If that proves to be too much, I could always retard the cam. Retarding it 4* would drop the DCR from 8.25 to 7.98 and the cranking pressure from 170 to 163 psi. That's an option too I suppose.
 

I appreciate the input fellas. Based on everyone's feedback (I hope it's right), I'm leaning toward zero-decking and using a 0.039" gasket. This puts my static compression at 10.45 and dymanic CR at 8.25 - both quite a bit more than I was originally aiming for. The calculated cranking compression pressure would be 170 psi, which sounds doable considering my iron headed 340 cranks 165 psi and runs fine of 91 octane, even at high temps.

If that proves to be too much, I could always retard the cam. Retarding it 4* would drop the DCR from 8.25 to 7.98 and the cranking pressure from 170 to 163 psi. That's an option too I suppose.


Everyone loses their **** if they can’t run orthodox timing.

I’m saying that if you can make power and only use 31 or even 28 total (with the correct curve) you are FAR better off than with 35 or more.

You are reducing negative work. The farther from TDC (before TDC) you fire the plug, the harder the piston has to work to get to TDC. Thats negative work.

On any NA build the goal should be (one of the goals anyway) is to do everything you can to increase burn speed. That’s one of the things tight quench does. It speeds up the burn rate.

Also to note is that it reduces the tendency to detonate because any fuel that gets trapped out there is more prone to detonate.

Increasing compression ratio speeds up the burn rate and that’s a good thing until you can’t control it. Just like everything else you can find the limit.

Reducing air inlet temperature reduces the possibility of detonation, but in most cases we talk about here that can be difficult.

Reducing engine coolant temperature is also a big detonation reducer, but you can’t just drop the coolant temperature without doing other work, especially with a carburetor.
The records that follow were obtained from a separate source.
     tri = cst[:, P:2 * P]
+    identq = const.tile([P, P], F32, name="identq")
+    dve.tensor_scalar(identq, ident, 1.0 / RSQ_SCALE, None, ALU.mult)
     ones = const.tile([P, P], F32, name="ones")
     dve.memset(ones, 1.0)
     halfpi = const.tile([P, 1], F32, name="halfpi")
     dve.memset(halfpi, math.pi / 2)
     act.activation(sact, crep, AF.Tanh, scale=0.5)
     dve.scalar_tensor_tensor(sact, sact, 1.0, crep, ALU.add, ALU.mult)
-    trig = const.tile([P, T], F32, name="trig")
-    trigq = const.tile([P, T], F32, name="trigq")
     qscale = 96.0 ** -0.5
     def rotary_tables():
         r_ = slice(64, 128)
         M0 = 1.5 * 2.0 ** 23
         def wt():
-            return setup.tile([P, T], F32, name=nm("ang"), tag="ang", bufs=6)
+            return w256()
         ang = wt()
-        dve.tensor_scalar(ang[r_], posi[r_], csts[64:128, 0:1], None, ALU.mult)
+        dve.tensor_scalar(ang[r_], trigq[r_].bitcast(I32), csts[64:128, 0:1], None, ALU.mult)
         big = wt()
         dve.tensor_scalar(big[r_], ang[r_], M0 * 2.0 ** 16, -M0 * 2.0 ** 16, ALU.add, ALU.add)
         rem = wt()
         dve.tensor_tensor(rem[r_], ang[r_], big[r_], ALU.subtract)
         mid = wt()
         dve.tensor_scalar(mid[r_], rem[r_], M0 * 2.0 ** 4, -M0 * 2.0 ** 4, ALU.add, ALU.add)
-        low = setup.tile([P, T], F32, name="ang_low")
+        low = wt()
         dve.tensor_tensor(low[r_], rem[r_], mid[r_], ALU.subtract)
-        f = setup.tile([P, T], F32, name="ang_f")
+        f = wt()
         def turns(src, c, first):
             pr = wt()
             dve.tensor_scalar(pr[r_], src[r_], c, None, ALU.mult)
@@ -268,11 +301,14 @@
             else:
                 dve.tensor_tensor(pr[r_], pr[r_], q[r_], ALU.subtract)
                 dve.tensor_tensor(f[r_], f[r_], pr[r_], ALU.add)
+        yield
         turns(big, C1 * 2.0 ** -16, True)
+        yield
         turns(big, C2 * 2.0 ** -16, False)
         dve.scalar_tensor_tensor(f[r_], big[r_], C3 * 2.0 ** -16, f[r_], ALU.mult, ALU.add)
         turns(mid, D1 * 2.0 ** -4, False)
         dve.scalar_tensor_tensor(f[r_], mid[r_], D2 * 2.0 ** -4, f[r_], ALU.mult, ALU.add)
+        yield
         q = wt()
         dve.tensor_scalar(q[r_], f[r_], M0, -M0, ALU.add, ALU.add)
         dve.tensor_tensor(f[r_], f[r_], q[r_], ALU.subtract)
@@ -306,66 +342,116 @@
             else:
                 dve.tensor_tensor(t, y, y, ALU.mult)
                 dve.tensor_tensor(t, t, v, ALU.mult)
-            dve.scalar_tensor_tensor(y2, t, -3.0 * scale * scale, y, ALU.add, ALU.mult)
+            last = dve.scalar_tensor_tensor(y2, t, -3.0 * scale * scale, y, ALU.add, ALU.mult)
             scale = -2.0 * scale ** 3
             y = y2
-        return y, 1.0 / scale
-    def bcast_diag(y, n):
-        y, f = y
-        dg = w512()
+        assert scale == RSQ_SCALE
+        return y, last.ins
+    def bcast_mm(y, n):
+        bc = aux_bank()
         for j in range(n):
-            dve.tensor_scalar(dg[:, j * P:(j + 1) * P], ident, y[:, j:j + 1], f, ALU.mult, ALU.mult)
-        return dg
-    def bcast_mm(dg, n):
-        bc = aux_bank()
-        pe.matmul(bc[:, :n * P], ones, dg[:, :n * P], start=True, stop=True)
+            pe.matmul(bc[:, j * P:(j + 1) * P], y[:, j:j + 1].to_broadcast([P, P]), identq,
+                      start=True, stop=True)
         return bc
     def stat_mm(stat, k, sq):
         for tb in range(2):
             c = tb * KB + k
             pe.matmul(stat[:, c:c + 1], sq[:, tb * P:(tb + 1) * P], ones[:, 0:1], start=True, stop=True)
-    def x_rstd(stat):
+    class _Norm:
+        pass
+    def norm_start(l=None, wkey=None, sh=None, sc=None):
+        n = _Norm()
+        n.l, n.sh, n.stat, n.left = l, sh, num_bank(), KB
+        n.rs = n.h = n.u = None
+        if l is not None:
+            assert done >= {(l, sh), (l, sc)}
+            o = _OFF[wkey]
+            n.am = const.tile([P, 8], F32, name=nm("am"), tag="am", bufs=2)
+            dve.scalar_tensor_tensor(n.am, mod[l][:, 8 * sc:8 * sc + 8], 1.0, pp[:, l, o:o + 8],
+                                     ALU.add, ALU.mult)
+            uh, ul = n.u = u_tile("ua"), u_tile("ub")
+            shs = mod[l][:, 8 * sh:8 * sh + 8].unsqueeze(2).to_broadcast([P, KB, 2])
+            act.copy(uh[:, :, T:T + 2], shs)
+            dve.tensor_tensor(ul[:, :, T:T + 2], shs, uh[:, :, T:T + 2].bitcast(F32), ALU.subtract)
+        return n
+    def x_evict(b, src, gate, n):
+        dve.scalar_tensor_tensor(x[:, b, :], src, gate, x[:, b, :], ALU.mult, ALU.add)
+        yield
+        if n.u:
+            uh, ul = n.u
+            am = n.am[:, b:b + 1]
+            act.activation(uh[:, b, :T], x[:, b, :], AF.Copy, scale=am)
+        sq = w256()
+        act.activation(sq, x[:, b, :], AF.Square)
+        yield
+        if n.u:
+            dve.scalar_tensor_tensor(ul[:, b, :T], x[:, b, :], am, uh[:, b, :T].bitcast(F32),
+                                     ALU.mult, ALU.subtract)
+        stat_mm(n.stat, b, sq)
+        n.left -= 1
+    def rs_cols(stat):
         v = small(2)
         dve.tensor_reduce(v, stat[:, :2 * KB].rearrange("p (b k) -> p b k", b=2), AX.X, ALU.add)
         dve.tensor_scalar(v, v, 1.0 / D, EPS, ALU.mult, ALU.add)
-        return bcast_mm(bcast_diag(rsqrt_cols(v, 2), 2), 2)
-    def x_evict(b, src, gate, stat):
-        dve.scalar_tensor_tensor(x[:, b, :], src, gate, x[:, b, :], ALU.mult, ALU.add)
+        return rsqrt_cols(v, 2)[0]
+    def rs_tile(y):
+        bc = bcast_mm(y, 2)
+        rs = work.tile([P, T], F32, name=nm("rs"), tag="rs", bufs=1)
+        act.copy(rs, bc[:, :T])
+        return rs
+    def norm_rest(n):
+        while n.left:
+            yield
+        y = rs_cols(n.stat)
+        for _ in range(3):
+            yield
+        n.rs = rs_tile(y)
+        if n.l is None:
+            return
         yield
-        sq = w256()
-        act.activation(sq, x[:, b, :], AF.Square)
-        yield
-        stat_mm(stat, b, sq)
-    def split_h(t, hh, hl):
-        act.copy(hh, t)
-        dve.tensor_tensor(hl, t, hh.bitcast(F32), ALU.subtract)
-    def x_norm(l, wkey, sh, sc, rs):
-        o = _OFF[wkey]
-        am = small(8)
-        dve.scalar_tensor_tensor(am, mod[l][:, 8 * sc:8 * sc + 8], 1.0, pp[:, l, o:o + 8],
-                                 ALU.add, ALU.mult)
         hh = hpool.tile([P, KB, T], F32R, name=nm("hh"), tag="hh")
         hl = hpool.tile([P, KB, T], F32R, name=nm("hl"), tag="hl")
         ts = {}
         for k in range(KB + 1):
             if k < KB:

Blocking off the exhaust crossover if your manifold has one will reduce the tendency to detonate because that reduces inlet air temperature.

Of course, power adder engines are the opposite. You want to slow the burn rate. But that’s a different topic.
 
Everyone loses their **** if they can’t run orthodox timing.

I’m saying that if you can make power and only use 31 or even 28 total (with the correct curve) you are FAR better off than with 35 or more.

You are reducing negative work. The farther from TDC (before TDC) you fire the plug, the harder the piston has to work to get to TDC. Thats negative work.

On any NA build the goal should be (one of the goals anyway) is to do everything you can to increase burn speed. That’s one of the things tight quench does. It speeds up the burn rate.

Also to note is that it reduces the tendency to detonate because any fuel that gets trapped out there is more prone to detonate.

Increasing compression ratio speeds up the burn rate and that’s a good thing until you can’t control it. Just like everything else you can find the limit.

Reducing air inlet temperature reduces the possibility of detonation, but in most cases we talk about here that can be difficult.

Reducing engine coolant temperature is also a big detonation reducer, but you can’t just drop the coolant temperature without doing other work, especially with a carburetor.

Blocking off the exhaust crossover if your manifold has one will reduce the tendency to detonate because that reduces inlet air temperature.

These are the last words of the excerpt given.